- Born: Helen Johnson Doyle Sioussat February 11, 1902
- Died: December 2, 1995 (aged 93)
- Education: Goucher College
- Occupation: Broadcasting executive

= Helen Sioussat =

American network executive

Helen Johnson Doyle Sioussat (February 11, 1902 – December 2, 1995) was a network executive in the early days of American television, serving as the director of talks and public affairs at CBS radio from 1937 to 1958. She created and hosted the first roundtable discussion program on television.

== Early years ==
Helen Sioussat was the daughter of Maurice Joseph Talleyrand Sioussat Born in Baltimore, she was orphaned at the age of seven and raised by her aunt. She graduated from Western High School and Goucher College and then pursued a varied career in business, holding roles such as secretary, dental assistant, business manager, and assistant treasurer. She also had a brief career as a professional dancer, lasting about a year.

== Broadcasting career ==
Sioussat entered the broadcasting industry as an assistant to Phillips Lord, a renowned radio producer. Despite being one of approximately 200 applicants, she candidly admitted to having no experience or knowledge of radio and not even owning a radio receiver. When Lord offered her a starting salary of $50 per week, she negotiated for more, arguing that her lack of experience would make the job more challenging. By the time she reached home, Lord had called back with a revised offer of $65 per week. Initially, she managed Lord's Washington office, gathering official information for his G-Men program. After that program was canceled, she was transferred to New York and took charge of all Lord's programs, including Gang Busters, Mr. District Attorney, and Seth Parker. Her responsibilities expanded to include selecting cast members, directed rehearsals, and writing and revising scripts.

In 1936, Edward R. Murrow, director of talks at CBS hired Sioussat to be his assistant.
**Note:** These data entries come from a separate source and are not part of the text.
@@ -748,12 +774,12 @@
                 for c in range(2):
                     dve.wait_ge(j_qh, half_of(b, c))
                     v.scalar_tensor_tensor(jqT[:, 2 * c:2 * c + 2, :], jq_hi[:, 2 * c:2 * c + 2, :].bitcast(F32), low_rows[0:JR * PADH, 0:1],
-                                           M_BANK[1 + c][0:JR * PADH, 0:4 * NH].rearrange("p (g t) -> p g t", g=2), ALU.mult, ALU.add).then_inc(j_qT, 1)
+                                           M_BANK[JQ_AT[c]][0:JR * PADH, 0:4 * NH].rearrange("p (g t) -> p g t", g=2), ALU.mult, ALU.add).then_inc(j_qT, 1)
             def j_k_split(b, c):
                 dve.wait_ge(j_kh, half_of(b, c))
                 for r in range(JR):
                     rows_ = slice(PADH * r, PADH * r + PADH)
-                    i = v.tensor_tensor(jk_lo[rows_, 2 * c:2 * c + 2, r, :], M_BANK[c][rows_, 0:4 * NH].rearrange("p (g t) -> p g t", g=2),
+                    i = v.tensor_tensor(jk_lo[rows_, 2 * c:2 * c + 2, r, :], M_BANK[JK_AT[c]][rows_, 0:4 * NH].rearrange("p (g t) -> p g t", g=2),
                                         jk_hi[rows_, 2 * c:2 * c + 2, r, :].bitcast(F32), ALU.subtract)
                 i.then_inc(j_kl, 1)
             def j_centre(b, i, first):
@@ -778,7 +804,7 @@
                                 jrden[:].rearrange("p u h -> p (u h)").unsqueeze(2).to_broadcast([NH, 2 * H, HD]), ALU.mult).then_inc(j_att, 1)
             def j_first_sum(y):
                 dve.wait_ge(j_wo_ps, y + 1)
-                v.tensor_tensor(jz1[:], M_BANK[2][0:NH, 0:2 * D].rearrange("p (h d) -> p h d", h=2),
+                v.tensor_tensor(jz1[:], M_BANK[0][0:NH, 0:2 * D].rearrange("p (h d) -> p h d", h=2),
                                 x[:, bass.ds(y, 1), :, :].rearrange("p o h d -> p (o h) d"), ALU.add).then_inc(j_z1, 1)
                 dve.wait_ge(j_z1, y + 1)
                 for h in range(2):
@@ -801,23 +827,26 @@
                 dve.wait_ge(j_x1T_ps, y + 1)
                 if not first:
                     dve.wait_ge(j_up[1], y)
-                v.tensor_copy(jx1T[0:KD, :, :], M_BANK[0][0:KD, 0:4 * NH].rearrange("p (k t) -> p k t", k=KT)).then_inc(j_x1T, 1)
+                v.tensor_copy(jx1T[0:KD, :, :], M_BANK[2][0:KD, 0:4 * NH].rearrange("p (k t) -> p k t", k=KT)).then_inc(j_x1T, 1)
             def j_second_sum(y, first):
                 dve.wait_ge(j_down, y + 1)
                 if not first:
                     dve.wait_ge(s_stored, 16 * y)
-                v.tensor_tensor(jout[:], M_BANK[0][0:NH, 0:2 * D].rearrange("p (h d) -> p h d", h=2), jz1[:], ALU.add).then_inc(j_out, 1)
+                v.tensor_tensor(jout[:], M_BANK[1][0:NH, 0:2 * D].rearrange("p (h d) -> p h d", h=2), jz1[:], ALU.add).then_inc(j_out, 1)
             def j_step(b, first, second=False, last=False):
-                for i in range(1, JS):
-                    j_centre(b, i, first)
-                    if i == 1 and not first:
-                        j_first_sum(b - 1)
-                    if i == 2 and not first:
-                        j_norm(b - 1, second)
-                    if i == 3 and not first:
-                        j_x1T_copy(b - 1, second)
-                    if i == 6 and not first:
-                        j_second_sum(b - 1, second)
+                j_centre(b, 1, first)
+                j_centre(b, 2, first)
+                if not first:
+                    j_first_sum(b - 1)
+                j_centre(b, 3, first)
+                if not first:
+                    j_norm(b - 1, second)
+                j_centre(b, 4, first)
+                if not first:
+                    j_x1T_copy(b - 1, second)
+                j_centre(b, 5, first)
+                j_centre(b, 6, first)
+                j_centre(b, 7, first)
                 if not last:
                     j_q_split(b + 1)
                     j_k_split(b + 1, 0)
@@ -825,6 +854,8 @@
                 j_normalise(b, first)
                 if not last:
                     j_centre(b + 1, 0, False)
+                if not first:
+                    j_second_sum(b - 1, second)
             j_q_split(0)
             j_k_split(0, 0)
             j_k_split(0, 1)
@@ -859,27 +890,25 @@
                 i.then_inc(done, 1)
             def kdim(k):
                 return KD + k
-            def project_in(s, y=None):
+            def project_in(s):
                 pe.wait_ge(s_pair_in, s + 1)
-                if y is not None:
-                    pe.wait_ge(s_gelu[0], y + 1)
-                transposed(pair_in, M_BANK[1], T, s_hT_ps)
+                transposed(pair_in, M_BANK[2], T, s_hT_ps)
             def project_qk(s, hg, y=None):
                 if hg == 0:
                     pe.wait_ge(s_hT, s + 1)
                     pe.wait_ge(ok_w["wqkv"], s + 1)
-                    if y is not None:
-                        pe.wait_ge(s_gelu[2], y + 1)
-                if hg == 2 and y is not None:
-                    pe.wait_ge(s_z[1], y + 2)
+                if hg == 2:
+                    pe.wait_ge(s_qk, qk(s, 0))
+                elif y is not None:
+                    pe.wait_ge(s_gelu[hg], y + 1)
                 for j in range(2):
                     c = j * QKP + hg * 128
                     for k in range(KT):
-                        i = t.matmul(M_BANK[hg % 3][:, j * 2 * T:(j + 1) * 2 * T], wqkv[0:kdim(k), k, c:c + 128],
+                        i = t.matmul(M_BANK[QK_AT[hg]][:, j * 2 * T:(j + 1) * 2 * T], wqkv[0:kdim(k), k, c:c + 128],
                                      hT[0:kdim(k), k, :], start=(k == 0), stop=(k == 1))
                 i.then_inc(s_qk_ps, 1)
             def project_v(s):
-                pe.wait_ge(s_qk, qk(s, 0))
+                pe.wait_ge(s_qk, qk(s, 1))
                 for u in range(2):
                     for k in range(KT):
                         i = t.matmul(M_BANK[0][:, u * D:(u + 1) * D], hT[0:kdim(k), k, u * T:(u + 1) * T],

The following year, she replaced Murrow when he left that post to go to London. After a simultaneous realignment of duties at the network, she became responsible for all CBS non-commercial public affairs programs. Sioussat helped to formulate policies under the new setup, including fairness in granting air time to those who sought it. Her duties also included editing Talks, a quarterly digest published by CBS. Acceptance did not come easily in the male-dominated atmosphere that existed then. A vice president refused to authorize letterhead and business cards showing her as department head until the CBS legal department overruled him. When a male assistant was hired, he began the job at a higher salary than hers. She received raises later, but that initial discrepancy rankled her.

Table Talk with Helen Sioussat was "the first question–and-answer discussion program on CBS." It was broadcast from a CBS-TV studio in Grand Central Station in 1941-1943 on experimental station W2XAB, and its format worked well enough that it was essentially copied in later talk programs.

== Other professional activities ==
Sioussat was a co-founder of American Women in Radio and Television, an organization to support female workers in media. She also wrote the book Mikes Don't Bite and wrote both the music and the lyrics for four songs.

== Personal life ==
Sioussat was married twice and divorced twice by 1934. A feature article in The Baltimore Sun in 1953 described her as "an Elsa Maxwell type party-giver and party-goer".

== Papers ==
Helen Sioussat papers are housed in the Library of American Broadcasting at the University of Maryland libraries. Donated in 1995, the collection includes citations, correspondence, financial records, manuscripts, photographs, press releases, transcripts, and other items.